Maybe I was gay. I still fantasized about girls, however, and was attracted to girls. It was all very confusing because I had no knowledge or understanding about homosexuality, the subject of sex was taboo in our family and I had no experience of relationships except for friendships with males. I began to think constantly about my sexuality. Every day I tried to reaffirm that I was heterosexual, tried to do boy things such as play soccer and talk about girls and cars and convince myself that I was in love with the receptionist next to the bank. The homosexual thoughts and hallucinations seemed to come from an external force and were somehow imposed upon my being, coming from another experiential plane. They were not sixteen-year-old fantasies, but distortions of people, objects and relationships and they were eroding my sense of self, my belief system and my emotional being. The sexual doubts were tied up to the schizophrenia and I became more and more upset and distressed.

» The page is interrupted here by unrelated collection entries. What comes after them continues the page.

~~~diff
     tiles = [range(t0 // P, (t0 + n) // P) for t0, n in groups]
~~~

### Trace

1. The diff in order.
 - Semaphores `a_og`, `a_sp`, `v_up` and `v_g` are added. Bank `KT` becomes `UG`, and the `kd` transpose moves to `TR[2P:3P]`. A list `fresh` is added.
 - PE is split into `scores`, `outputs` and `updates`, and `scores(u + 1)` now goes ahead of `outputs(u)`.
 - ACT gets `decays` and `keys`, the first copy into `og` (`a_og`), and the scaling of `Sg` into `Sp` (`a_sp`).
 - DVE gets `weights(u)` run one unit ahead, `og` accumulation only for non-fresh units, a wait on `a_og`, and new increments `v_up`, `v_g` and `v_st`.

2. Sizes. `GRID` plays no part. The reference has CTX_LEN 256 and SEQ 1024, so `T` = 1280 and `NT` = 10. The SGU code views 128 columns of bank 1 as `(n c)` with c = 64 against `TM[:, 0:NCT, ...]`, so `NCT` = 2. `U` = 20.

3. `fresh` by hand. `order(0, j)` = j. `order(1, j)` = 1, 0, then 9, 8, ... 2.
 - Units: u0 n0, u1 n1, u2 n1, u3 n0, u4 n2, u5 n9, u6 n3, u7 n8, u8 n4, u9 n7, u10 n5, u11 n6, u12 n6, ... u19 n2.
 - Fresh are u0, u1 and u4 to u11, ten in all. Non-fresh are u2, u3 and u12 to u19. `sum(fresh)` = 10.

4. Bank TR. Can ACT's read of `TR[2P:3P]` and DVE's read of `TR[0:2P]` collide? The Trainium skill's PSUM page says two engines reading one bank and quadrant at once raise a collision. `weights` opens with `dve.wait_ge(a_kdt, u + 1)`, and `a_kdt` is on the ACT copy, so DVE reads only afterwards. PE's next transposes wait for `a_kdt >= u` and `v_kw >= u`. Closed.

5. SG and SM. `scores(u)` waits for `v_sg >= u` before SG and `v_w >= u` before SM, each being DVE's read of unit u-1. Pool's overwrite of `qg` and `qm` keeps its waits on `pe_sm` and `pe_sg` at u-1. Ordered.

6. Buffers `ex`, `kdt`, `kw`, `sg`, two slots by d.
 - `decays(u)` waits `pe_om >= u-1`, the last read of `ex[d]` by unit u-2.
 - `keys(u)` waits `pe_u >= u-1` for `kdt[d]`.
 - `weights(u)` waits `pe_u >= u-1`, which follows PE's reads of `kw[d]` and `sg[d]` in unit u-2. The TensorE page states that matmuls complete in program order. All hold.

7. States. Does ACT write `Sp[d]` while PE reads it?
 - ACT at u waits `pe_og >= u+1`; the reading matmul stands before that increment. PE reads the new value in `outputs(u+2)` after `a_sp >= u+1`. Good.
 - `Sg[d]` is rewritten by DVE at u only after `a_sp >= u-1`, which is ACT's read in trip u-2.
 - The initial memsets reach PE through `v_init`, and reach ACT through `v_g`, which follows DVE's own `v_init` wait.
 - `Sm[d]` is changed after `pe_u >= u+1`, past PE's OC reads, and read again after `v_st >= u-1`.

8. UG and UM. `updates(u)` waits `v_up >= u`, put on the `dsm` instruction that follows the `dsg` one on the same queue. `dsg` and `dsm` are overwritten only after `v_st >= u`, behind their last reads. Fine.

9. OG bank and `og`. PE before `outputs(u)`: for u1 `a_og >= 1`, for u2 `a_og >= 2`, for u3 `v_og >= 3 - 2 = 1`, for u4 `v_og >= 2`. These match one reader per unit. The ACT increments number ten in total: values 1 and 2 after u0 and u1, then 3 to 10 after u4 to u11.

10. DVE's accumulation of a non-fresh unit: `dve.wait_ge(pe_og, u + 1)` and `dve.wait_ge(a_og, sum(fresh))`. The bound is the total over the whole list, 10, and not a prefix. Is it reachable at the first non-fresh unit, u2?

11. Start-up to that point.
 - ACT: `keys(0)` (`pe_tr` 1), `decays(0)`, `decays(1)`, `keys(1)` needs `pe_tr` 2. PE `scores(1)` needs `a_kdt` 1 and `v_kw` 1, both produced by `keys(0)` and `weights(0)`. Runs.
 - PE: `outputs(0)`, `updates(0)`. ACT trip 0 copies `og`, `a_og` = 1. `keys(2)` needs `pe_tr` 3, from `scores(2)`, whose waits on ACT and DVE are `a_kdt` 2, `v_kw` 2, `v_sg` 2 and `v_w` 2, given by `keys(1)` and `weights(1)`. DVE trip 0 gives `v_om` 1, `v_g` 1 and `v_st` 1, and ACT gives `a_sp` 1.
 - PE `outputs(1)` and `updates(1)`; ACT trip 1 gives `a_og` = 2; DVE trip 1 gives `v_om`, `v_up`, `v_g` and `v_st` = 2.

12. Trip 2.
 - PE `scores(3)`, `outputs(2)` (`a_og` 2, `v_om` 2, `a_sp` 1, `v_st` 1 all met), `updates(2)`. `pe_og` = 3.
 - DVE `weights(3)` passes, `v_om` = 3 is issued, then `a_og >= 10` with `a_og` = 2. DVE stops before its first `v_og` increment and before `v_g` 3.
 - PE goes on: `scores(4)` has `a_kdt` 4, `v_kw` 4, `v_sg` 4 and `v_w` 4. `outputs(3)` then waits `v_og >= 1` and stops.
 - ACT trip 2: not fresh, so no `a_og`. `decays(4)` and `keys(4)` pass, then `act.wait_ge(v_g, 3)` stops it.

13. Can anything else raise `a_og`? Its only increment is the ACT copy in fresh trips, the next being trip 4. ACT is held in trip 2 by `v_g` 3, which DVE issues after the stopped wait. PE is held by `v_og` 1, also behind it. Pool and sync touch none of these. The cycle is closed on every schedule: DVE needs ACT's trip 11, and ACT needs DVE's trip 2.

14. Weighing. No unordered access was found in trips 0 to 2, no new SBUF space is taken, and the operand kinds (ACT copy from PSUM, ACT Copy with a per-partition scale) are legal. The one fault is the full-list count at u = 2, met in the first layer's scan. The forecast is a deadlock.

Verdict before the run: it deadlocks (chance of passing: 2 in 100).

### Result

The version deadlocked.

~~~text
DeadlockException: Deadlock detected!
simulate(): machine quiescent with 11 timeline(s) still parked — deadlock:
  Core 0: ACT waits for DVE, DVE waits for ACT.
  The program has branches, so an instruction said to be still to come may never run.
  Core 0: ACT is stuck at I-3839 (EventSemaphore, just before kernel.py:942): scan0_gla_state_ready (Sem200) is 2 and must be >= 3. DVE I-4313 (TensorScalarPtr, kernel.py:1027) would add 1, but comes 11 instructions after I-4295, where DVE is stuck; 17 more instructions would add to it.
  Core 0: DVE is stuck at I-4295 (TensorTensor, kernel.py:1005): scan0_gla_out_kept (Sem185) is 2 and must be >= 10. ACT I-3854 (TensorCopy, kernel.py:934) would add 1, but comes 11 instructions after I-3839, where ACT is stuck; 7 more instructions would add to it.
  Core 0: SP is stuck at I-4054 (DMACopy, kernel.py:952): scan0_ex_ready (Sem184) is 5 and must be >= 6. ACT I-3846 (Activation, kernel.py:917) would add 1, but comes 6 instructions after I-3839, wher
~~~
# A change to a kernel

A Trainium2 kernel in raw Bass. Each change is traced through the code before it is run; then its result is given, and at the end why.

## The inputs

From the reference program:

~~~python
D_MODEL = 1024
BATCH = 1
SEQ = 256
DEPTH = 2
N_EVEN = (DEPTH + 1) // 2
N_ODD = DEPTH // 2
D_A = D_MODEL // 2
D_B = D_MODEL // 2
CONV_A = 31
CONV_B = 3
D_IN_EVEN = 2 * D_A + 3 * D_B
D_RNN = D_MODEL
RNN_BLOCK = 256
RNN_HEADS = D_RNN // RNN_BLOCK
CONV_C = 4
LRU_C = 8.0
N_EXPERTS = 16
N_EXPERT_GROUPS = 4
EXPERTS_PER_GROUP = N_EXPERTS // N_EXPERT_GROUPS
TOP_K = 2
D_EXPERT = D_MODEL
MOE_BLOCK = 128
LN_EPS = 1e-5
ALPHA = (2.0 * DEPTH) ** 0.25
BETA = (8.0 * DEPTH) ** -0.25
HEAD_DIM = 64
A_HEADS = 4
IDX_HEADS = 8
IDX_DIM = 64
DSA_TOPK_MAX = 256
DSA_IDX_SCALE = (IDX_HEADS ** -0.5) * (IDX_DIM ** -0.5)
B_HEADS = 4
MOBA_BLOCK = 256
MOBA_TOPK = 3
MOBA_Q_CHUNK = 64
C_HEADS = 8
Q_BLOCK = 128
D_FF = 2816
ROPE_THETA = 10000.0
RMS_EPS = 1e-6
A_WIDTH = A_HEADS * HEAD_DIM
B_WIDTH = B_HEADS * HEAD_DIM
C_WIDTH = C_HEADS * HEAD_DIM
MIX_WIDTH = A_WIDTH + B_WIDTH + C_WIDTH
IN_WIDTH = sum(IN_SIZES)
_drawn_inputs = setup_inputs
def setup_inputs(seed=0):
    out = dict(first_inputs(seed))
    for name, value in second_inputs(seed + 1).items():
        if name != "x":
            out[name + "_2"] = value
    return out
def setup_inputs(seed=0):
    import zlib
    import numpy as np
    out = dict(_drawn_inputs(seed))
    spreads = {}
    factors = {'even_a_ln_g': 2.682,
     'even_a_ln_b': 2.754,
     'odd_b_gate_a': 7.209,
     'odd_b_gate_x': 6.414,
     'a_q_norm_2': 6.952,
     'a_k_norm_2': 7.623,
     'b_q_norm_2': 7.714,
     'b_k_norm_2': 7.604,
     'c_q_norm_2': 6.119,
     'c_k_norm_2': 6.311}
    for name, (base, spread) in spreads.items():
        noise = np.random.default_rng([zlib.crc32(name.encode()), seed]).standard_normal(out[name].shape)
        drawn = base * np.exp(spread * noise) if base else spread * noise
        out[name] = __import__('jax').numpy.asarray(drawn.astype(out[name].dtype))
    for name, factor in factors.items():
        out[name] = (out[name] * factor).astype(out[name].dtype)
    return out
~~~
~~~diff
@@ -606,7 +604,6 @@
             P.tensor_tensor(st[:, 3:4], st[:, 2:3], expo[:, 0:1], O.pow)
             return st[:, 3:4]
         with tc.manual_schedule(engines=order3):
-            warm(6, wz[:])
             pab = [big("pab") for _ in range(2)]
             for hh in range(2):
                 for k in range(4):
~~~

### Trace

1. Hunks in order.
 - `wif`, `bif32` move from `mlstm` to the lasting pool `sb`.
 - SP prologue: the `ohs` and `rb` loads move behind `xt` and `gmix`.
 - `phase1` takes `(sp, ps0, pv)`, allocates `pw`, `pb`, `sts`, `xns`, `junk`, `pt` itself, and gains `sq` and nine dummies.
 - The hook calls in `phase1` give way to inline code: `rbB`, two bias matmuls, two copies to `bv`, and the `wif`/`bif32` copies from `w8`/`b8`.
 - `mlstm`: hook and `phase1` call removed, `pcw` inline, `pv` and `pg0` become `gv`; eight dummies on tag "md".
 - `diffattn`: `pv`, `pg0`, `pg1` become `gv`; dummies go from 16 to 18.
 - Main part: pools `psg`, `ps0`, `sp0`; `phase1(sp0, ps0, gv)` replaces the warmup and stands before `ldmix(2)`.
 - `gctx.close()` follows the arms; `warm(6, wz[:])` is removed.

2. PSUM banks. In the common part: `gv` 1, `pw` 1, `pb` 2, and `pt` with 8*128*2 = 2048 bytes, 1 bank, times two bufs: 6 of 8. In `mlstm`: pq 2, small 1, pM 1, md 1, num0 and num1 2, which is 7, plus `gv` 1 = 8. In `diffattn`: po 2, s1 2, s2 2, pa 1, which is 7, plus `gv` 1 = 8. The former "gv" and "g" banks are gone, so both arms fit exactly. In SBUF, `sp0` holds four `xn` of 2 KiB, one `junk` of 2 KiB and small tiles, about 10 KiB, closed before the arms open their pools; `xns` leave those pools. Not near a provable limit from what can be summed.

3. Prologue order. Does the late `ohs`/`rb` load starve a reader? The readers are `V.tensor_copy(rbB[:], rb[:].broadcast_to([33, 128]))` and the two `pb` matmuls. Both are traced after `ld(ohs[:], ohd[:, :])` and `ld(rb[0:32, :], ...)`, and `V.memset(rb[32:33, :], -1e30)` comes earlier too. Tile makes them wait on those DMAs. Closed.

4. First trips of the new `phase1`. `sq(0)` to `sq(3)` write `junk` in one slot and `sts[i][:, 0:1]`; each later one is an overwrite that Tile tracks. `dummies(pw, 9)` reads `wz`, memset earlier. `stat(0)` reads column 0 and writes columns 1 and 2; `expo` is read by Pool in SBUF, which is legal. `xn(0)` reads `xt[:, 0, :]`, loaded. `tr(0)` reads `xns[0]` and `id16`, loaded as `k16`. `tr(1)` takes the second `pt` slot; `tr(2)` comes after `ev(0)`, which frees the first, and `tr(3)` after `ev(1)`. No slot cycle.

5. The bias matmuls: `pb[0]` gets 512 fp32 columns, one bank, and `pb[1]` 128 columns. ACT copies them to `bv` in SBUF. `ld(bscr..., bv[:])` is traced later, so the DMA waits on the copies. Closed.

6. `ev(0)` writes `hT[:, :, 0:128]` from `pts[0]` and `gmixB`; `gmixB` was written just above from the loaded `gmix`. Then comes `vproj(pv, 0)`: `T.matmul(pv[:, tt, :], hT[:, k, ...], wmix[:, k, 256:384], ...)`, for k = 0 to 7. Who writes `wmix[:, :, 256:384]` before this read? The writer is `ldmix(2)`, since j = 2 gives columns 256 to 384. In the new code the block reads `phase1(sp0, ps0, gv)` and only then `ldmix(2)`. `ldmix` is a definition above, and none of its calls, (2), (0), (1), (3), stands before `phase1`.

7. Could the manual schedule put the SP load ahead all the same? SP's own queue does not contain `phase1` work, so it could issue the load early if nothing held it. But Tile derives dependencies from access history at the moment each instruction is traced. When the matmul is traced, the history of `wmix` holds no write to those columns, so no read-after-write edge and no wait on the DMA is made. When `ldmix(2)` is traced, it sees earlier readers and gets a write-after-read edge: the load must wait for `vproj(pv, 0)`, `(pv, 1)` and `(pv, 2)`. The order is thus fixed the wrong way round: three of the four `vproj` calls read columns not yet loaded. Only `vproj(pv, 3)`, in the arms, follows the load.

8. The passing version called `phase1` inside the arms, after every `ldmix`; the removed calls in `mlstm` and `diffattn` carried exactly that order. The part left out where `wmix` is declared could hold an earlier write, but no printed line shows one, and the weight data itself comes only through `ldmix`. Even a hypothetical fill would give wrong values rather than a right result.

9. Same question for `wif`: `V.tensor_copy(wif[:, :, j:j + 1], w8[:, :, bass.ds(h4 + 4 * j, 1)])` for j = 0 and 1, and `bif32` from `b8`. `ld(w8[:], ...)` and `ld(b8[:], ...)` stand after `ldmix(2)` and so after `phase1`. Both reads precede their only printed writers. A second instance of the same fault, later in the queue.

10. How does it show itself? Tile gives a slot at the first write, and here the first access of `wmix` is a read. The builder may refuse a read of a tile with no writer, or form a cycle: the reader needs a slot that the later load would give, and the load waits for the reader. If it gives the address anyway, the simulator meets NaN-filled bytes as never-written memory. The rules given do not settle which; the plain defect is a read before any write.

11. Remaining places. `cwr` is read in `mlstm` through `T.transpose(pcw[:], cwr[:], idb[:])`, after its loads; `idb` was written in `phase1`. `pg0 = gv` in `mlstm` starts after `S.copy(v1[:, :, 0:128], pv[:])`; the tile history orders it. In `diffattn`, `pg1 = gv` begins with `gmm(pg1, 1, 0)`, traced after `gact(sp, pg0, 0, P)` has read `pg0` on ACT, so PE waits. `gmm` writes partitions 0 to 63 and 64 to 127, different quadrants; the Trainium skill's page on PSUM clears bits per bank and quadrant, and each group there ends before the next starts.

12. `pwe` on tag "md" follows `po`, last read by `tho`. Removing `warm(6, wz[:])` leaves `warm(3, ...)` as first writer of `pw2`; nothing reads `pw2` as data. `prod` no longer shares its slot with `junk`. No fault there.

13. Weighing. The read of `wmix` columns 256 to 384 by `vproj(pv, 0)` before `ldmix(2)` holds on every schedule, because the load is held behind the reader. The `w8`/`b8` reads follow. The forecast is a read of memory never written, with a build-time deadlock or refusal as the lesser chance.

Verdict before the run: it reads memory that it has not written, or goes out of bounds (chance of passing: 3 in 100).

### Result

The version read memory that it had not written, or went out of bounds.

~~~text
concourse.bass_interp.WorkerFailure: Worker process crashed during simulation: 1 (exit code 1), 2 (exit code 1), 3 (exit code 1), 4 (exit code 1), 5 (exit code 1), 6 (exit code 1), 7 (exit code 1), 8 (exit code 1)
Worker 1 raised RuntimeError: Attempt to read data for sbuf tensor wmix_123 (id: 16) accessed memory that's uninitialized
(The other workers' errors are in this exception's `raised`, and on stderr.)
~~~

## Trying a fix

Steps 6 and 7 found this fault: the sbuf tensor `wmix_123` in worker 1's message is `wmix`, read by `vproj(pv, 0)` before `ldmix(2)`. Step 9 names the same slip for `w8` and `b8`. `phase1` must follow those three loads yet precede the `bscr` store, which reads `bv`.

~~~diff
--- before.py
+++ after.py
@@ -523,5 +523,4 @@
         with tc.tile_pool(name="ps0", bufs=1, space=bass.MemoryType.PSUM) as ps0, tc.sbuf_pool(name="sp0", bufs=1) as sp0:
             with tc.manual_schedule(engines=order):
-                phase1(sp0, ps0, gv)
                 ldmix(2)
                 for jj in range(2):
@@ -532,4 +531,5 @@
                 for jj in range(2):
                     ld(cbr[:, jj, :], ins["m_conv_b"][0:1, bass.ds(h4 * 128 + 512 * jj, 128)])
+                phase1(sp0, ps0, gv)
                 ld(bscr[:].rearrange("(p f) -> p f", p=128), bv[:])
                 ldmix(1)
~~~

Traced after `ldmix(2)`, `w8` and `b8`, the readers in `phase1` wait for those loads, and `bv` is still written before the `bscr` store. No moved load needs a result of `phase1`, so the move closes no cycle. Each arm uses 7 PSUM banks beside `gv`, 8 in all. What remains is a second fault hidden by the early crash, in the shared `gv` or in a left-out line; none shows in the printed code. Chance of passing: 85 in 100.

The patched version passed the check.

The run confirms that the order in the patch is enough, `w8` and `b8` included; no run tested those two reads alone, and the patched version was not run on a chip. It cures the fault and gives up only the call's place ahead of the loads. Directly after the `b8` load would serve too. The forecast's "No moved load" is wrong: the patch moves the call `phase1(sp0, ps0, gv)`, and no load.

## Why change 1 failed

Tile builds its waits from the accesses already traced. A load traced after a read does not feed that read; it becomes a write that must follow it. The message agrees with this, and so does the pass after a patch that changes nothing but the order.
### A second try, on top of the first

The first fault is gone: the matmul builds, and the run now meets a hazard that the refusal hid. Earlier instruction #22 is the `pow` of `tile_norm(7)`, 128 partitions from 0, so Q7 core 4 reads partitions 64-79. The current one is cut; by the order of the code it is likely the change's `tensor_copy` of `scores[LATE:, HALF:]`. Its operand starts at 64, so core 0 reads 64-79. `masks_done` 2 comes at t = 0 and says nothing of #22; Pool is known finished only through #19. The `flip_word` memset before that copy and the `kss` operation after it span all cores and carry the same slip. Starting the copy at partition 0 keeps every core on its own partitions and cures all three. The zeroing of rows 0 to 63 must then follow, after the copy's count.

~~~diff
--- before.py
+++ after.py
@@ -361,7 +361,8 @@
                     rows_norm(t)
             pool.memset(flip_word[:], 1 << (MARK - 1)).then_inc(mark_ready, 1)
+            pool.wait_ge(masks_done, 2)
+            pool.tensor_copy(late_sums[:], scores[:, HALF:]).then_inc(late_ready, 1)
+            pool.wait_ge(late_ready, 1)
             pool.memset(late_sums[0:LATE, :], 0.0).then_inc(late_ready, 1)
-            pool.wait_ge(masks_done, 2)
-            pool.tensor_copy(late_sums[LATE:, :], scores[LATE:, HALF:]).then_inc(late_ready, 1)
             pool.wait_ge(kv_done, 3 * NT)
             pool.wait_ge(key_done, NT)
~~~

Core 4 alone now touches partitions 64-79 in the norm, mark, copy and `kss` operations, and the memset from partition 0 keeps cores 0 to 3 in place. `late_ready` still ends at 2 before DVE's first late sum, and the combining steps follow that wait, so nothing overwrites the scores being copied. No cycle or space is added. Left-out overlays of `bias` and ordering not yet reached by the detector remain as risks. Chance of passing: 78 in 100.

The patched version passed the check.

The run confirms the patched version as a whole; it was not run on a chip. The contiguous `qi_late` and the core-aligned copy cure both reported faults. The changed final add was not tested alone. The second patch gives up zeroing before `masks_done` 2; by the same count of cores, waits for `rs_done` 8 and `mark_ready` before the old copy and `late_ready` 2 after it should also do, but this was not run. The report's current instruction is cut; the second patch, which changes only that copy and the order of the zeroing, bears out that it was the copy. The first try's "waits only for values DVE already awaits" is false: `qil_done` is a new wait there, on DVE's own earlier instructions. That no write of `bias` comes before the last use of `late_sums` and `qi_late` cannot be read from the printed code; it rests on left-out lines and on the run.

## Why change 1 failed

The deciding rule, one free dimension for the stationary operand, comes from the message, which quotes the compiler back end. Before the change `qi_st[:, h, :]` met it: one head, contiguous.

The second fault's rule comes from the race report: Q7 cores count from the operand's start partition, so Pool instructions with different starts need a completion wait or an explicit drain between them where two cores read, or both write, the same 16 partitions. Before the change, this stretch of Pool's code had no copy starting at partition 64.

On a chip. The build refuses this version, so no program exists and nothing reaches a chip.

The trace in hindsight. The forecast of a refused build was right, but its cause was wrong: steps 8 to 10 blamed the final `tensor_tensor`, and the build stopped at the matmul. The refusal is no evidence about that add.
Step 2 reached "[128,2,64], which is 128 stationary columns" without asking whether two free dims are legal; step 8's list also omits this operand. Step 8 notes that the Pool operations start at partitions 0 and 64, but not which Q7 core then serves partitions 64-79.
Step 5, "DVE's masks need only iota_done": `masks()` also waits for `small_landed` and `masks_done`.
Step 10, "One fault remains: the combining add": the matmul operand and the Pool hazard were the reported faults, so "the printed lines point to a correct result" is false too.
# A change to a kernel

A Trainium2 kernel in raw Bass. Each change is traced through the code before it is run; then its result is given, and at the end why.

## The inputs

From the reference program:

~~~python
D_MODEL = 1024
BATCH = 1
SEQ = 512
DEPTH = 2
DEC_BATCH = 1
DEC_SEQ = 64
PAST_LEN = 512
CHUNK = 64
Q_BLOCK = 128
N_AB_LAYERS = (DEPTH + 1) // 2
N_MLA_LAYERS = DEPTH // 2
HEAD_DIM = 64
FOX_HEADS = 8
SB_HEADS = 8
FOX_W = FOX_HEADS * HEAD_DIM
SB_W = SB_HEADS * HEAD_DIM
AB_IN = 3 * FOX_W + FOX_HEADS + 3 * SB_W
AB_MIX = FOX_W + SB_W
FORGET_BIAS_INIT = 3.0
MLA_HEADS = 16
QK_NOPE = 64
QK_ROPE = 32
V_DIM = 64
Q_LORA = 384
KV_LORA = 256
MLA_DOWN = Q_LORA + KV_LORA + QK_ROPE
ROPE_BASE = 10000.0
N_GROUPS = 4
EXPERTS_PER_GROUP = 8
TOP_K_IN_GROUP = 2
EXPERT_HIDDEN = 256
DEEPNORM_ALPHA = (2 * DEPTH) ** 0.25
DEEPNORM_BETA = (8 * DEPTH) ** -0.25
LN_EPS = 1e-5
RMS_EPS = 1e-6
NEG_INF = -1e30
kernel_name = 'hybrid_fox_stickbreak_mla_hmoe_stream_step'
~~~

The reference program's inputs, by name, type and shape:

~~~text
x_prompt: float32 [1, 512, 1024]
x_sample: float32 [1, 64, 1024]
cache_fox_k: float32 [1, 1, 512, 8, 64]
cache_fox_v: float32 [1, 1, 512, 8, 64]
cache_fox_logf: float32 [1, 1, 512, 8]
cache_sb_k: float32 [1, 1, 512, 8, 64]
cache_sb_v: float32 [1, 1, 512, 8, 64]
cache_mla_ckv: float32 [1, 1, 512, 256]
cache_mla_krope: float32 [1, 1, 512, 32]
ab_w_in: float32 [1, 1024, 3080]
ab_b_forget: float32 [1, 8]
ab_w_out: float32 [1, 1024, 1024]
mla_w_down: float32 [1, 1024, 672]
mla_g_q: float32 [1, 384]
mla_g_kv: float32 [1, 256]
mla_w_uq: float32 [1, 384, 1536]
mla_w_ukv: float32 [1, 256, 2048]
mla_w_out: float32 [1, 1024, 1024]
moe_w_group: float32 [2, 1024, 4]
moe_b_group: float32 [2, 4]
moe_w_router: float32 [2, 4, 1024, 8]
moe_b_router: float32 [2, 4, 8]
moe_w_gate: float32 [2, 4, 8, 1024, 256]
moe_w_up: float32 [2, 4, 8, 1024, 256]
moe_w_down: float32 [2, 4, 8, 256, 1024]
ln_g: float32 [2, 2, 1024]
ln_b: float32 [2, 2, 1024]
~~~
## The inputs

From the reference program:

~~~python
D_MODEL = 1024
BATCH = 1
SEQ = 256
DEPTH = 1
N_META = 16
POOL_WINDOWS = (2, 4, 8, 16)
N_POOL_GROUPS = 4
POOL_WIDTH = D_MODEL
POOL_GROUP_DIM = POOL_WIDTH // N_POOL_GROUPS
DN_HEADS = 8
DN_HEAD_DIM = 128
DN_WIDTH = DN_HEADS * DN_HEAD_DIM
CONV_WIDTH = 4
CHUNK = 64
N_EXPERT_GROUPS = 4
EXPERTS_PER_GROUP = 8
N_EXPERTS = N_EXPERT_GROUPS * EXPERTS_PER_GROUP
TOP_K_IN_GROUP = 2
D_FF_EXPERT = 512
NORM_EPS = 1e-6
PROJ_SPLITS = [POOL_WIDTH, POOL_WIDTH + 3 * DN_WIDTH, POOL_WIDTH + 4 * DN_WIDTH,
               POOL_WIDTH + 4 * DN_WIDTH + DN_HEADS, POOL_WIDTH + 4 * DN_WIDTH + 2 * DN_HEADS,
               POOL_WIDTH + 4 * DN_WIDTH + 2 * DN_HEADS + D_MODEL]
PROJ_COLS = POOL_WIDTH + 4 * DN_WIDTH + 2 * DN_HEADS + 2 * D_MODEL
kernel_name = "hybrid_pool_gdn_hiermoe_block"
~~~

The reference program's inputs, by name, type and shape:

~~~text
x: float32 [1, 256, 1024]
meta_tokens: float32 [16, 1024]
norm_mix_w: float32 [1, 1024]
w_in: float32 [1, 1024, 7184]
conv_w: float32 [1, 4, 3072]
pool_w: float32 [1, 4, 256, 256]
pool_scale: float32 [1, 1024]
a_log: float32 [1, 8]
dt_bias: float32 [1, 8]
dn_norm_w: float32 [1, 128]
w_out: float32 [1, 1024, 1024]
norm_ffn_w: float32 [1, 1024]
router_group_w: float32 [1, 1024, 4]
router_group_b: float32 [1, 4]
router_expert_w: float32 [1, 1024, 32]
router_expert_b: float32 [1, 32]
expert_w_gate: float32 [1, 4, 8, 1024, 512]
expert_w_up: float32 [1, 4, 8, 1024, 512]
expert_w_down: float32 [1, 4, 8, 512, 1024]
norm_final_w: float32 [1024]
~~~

Mum had remarried and I found her new partner, Russell, difficult to communicate with. I didn’t connect with Russell at all and it was difficult to talk with him about anything but football and girls. On the other hand, Mum and I have always been emotionally close. Over the years, my illness was to have a profound effect upon her well-being and emotional health. She became my closest friend and advocate. We shared and have ridden out many experiences together. But at that time, I simply couldn’t tell her about what was happening. As I became unwell, I distanced myself from my sister, Alison and brother Jeffrey. They knew I had problems but were probably mystified about my emotional distance. Things weren’t working in Beenleigh. I was a terrible Bank Johnny, was becoming more and more distant from my friends and had bought a car but had nowhere to drive it. My family and friends were perplexed about what was happening for me, but I was so afraid and ashamed of my thoughts that I couldn’t reach out for help.

 

In September, I missed the 1983 Sydney rugby league grand final ( Parramatta defeated Manly) as I was camping with my mates at Boonah. It was one of the few occasions that I spent a weekend away and I was plagued by thoughts and hallucinations the entire time. It was an uncomfortable weekend and it only heightened my need to withdraw from friends and family. I think that my mates sensed that something was wrong. I had grown up with them and we were all pretty close; they couldn’t understand why I was shutting off emotionally and closing down communication. For the entire weekend, I could hardly talk or laugh so I just drank beer, smoked and sat by the campfire staring into space. I had never felt so alone, surrounded by friends, girls, alcohol and laughter, yet I was closed and inward looking, melancholy and for the first time suicidal. During the weekend, I thought about leaving my mates, leaving home, leaving this life and about finality.